There were no bad people roaming the streets of my neighbourhood. Now that I am an adult I realise that in those days there were vagrancy laws and the cops would shoo away anyone that wasn’t a resident or “didn’t belong.” I took it for granted that if someone was walking the streets, they lived there.
Then one summer we got robbed. I distinctly remember seeing my father break the back door window so he could tell the insurance company it was a break in; not that we were too stupid to lock the doors. The police told us there had been a series of robberies. From then on the doors were locked. Locking the car would soon follow.
At some point (and I don’t remember the chronology) my female cousin was walking down the street of her neighbourhood and got flashed. I remember how upset people were and my mother talking to me about what to do if I ran into a “bad man.” I’m sure it involved running like hell. Life was changing.
Again, I’ve forgotten the details and chronology but around the age of 14-15 came the big one. My 2nd cousin (who I barely knew) was a co-ed (that’s what they used to call them) at the University of Pennsylvania. She was raped and murdered. It was big news – I mean front page banner news – in Philadelphia. A pretty, upscale co-ed murdered in the dorms at Penn. The family was stunned but I didn’t really know her so wasn’t sure how to feel.
A couple years later I went off to college at the University of Rochester. Her younger brother attended Rochester. I was a Freshman and he was a Sophomore. I think my parents set it up so he would take me under his wing. We got together a couple times at first and I would wave at him when I saw him on campus but I never got closer. He was a nice guy but my God, his sister had been murdered; and at 17 I had no idea what to say to him. BTW, it’s taken 50 years to acknowledge that that was the reason I didn’t try harder to get close to him. I acted like it was his fault but the truth is it scared the shit out of me.
New York City:
After my sophomore year I went to NYC to visit a girl I liked. The first thing she said to me when I entered the apartment was, “Did you lock your car?” I couldn’t remember and we rushed down to the street to check. She acted like the car would be gone or stripped by the time we got there but fortunately it wasn’t. Welcome to New York.
The next year I transferred to City College of New York (yes I was chasing the girl). I found an apartment in the Bronx which I shared with two other students. The apartment was right across the street from a college that had just closed. This meant that previously most residents of the area were students, but when I moved in we were just about the only young white people in the neighborhood. Will get back to that in a moment.
CCNY was located in Harlem. Interestingly I never had a moment of fear walking the streets near school or taking the train to and from school, even at night. Was I young and stupid or was it safer than one would suppose; probably a bit of both.

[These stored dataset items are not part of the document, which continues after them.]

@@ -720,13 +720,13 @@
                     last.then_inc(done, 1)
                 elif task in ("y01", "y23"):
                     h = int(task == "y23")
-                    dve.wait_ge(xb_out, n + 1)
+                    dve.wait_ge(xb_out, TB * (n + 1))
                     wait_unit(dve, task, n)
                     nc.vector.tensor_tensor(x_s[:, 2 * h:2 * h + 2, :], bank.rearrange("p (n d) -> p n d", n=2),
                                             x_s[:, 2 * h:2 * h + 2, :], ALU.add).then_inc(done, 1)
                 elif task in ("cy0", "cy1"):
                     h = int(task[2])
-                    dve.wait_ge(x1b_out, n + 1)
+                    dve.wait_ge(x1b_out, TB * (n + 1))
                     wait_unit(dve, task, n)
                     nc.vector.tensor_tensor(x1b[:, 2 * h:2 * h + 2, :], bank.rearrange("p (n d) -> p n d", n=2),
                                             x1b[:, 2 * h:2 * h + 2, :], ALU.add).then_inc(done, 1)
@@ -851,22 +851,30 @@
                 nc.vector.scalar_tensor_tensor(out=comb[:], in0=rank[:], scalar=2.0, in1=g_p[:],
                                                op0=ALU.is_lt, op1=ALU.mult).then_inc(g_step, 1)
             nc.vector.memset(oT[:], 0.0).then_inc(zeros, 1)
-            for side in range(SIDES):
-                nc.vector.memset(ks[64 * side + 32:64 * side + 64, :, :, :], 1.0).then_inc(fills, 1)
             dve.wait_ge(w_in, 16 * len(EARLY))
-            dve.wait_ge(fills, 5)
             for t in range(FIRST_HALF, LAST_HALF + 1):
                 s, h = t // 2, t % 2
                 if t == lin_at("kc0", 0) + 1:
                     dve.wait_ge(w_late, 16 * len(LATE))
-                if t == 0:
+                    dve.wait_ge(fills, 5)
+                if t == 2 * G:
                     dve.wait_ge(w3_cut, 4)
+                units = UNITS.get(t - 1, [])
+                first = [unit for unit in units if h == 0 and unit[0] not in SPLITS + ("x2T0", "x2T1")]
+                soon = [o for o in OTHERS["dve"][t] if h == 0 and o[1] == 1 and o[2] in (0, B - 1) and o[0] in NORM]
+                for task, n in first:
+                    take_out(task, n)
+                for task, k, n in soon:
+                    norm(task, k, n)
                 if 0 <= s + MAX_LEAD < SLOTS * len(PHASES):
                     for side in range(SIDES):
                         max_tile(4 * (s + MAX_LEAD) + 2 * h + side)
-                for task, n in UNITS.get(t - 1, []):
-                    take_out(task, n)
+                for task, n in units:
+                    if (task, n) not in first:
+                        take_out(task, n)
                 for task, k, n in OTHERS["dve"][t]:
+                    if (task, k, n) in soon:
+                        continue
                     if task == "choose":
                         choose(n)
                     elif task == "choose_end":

Back in the Bronx where I lived, I befriended some young people in the neighbourhood. The truth is my roommates were never around (girlfriends), the girl I had chased was no longer in the picture, and the new girl I was chasing was only occasionally available after considerable begging. In short I knew no one and was lonely.
One day one of these friends showed up at my apartment. We watched TV and he brought something to smoke. I provided the pipe and whatever it was was pretty damn good. Once I was suitably relaxed he pulled out a knife and held it to my neck. For the next hour I was sure I was going to die.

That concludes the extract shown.